Seca atingiu todo o Paraná entre novembro e dezembro, mas os efeitos foram menores nos Campos Gerais. Regional de Toledo, por exemplo, terá redução de 36% na produtividade por hectare


A previsão de a região dos Campos Gerais ter uma safra recorde de soja neste ano de 2019 está praticamente descartada. As condições climáticas, especialmente a seca e as altas temperaturas entre novembro e dezembro, já fez com que a projeção de rendimento fosse revista. Os 2,16 milhões de toneladas de soja, previstos para serem colhidos nos municípios abrangidos pela regional do Departamento de Economia Rural (Deral), já caíram para 2,06 milhões. E a alta estimada em relação aos 2,13 milhões de toneladas, registradas em 2018, já foram atualizadas para uma redução de 3%. A estimativa de produção de grãos de verão 2018 foi apresentada pelo secretário da Agricultura e Abastecimento, Norberto Ortigara.

Em âmbito estadual, a Secretaria da Agricultura e do Abastecimento, estimava uma produção de 22,5 milhões de toneladas, e agora a projeção foi revista para 20,4 milhões de toneladas de grãos. Ortigara ressaltou que a queda se dá após sete anos de boas safras, e informou que a lavoura mais afetada foi justamente a de soja, seguida do feijão e milho da primeira safra. A produção de soja deve registrar uma redução de 14%, de acordo com o Deral. A estimativa inicial, de uma safra de 19,5 milhões de toneladas, foi reduzida para 16,8 milhões de toneladas. Se a nova projeção for confirmada, a receita dos produtores cairá R$ 3 bilhões, considerando os preços de mercado.

Nos Campos Gerais a queda será um pouco menor, na casa de 4%, já que a redução estimada é de cerca de 10 mil toneladas. O rendimento estimado por hectare, que era de 3.750 quilos, baixou para 3.600 quilos, o pior dos últimos anos. Na safra 2017/2018 essa média foi de 3.728, enquanto que na 2016/2017 superou os 3,9 mil. Ainda assim, essa média, de 3,6 mil, é a melhor esperada entre todas as regionais do Paraná – para se ter ideia, em Francisco Beltrão a queda estimada em relação ao ano anterior é de 25% (de 3.736 para 2.804 quilos por hectare); e Toledo cairá 36% (de 3.552 quilos por hectare para 2.287 quilos por hectare).

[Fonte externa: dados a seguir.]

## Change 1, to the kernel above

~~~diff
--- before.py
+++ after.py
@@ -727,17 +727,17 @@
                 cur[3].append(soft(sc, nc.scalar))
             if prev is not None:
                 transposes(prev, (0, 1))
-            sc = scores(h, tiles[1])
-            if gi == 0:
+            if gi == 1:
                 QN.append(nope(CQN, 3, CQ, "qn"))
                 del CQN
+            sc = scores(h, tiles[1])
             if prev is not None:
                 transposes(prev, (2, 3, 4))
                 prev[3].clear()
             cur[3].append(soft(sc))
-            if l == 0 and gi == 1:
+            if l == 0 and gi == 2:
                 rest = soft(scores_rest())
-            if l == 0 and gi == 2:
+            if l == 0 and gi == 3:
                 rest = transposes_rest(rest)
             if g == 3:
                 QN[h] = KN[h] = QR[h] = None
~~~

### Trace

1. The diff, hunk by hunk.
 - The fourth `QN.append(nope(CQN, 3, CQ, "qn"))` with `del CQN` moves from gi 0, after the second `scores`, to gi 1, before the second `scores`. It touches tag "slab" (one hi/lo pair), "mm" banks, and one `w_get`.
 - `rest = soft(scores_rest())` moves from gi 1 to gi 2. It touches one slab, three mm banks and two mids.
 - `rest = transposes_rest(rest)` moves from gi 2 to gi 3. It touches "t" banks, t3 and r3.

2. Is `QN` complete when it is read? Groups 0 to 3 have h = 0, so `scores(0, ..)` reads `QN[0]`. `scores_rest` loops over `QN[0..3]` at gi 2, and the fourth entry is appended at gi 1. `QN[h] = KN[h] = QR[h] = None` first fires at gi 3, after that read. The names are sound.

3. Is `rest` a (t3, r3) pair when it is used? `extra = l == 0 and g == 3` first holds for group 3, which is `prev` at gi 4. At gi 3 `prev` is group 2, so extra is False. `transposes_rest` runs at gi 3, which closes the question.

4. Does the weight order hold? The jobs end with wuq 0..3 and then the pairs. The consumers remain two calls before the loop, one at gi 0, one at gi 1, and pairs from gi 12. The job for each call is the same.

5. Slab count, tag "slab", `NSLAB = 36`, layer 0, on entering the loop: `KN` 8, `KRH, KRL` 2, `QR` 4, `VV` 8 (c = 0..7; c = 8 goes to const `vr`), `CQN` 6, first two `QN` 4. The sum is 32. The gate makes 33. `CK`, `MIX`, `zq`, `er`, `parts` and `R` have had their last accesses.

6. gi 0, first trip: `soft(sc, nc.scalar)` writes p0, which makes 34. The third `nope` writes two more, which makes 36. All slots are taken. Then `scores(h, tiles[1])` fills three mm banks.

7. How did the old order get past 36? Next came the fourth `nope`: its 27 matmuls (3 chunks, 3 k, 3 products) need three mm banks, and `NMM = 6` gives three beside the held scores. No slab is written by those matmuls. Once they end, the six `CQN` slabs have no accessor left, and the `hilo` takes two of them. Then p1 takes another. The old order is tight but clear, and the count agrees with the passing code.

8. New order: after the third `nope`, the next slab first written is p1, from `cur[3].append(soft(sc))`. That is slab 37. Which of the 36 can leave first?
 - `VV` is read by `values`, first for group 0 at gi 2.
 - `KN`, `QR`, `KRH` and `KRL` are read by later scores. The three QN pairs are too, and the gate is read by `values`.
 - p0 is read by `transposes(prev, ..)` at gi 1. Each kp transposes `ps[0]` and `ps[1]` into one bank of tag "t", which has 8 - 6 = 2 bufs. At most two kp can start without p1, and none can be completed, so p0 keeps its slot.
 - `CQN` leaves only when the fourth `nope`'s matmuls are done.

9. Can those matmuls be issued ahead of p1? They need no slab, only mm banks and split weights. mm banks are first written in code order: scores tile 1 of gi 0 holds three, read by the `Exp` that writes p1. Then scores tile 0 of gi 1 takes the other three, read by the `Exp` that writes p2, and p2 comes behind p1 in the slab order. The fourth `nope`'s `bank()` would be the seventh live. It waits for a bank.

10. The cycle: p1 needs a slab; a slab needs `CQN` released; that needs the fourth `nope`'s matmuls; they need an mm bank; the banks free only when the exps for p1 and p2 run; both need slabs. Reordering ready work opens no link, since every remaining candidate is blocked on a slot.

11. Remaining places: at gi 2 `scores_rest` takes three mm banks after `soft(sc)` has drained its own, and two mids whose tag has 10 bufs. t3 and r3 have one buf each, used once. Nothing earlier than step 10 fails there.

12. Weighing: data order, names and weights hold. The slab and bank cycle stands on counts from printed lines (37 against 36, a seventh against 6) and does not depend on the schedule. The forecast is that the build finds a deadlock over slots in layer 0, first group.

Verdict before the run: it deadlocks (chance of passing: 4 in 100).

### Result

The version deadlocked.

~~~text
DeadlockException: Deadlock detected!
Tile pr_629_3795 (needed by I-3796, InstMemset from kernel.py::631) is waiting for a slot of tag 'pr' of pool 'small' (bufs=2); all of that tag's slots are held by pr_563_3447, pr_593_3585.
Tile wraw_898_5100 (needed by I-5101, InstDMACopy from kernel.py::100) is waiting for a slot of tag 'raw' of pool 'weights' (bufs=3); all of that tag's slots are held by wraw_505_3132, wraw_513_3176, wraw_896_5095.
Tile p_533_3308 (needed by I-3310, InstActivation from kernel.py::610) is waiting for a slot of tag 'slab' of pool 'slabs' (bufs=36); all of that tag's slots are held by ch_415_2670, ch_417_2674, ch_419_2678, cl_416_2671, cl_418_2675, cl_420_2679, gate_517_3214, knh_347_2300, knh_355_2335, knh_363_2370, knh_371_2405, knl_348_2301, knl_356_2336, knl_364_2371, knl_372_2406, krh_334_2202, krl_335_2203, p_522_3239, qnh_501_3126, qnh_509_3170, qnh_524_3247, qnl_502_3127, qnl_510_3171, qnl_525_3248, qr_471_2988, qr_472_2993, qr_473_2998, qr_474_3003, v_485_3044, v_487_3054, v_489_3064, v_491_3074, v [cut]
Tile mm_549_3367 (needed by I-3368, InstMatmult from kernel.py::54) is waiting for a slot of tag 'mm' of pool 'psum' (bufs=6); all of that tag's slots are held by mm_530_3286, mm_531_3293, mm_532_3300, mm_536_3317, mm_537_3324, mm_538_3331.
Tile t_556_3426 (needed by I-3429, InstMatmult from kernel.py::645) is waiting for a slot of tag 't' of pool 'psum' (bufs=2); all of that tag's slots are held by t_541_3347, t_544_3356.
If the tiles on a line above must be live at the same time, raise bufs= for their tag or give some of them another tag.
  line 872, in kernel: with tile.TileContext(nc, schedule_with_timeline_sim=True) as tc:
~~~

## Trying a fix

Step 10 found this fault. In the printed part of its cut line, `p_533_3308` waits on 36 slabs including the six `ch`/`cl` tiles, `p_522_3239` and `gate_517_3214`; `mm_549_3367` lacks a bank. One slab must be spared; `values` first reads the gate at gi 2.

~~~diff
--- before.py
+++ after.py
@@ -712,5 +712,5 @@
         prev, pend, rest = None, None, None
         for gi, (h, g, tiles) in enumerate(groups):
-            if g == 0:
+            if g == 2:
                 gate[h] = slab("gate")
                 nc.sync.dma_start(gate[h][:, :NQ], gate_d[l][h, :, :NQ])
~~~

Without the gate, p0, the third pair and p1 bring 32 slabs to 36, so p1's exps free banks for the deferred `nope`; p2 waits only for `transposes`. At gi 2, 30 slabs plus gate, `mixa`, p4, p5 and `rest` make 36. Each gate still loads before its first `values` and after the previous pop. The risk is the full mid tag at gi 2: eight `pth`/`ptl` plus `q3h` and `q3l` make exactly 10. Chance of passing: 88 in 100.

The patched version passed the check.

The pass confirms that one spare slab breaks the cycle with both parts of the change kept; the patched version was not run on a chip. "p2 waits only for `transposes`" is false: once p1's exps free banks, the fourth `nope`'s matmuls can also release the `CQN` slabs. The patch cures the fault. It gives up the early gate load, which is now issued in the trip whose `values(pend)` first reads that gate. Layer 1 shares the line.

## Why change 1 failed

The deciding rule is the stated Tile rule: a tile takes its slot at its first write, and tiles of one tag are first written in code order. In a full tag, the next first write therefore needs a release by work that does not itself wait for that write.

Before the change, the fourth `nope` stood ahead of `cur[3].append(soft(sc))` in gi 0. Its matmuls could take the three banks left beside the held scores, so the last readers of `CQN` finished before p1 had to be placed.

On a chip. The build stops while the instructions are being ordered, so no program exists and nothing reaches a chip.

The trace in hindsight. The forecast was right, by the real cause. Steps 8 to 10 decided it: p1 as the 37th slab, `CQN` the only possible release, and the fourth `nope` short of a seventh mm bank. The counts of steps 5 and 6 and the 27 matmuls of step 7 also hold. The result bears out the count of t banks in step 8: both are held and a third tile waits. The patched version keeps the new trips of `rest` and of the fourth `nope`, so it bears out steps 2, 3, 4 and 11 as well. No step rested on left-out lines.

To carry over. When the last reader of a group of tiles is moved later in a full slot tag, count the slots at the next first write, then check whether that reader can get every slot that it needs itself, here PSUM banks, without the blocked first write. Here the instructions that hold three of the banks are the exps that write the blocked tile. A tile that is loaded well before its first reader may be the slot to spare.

“Mesmo assim, o Paraná ainda colhe uma grande safra de verão, acima de 20 milhões de toneladas, que não é fácil diante de um clima tão hostil”, afirmou o secretário. “Eventualmente essas perdas poderão ser compensadas pela produção em áreas onde ocorreram plantios tardios de soja e que não foram tão afetadas”, completou.

 

Produção de milho será maior que a de 2018

A safra de milho foi menos afetada pelo clima em função da resistência das lavouras com o clima seco. A projeção para esse período do ano apontava para uma colheita de 3,3 milhões de toneladas, contra uma estimativa atual de 3,1 milhões de toneladas. A região dos Campos Gerais reduziu também a produção, mas ainda assim terá a maior colheita entre todas as regiões, com a produção estimada de 673,1 mil toneladas. A produção média, de 9,8 mil quilos por hectare, deverá ser superior à safra anterior, de 9,2 mil quilos por hectare.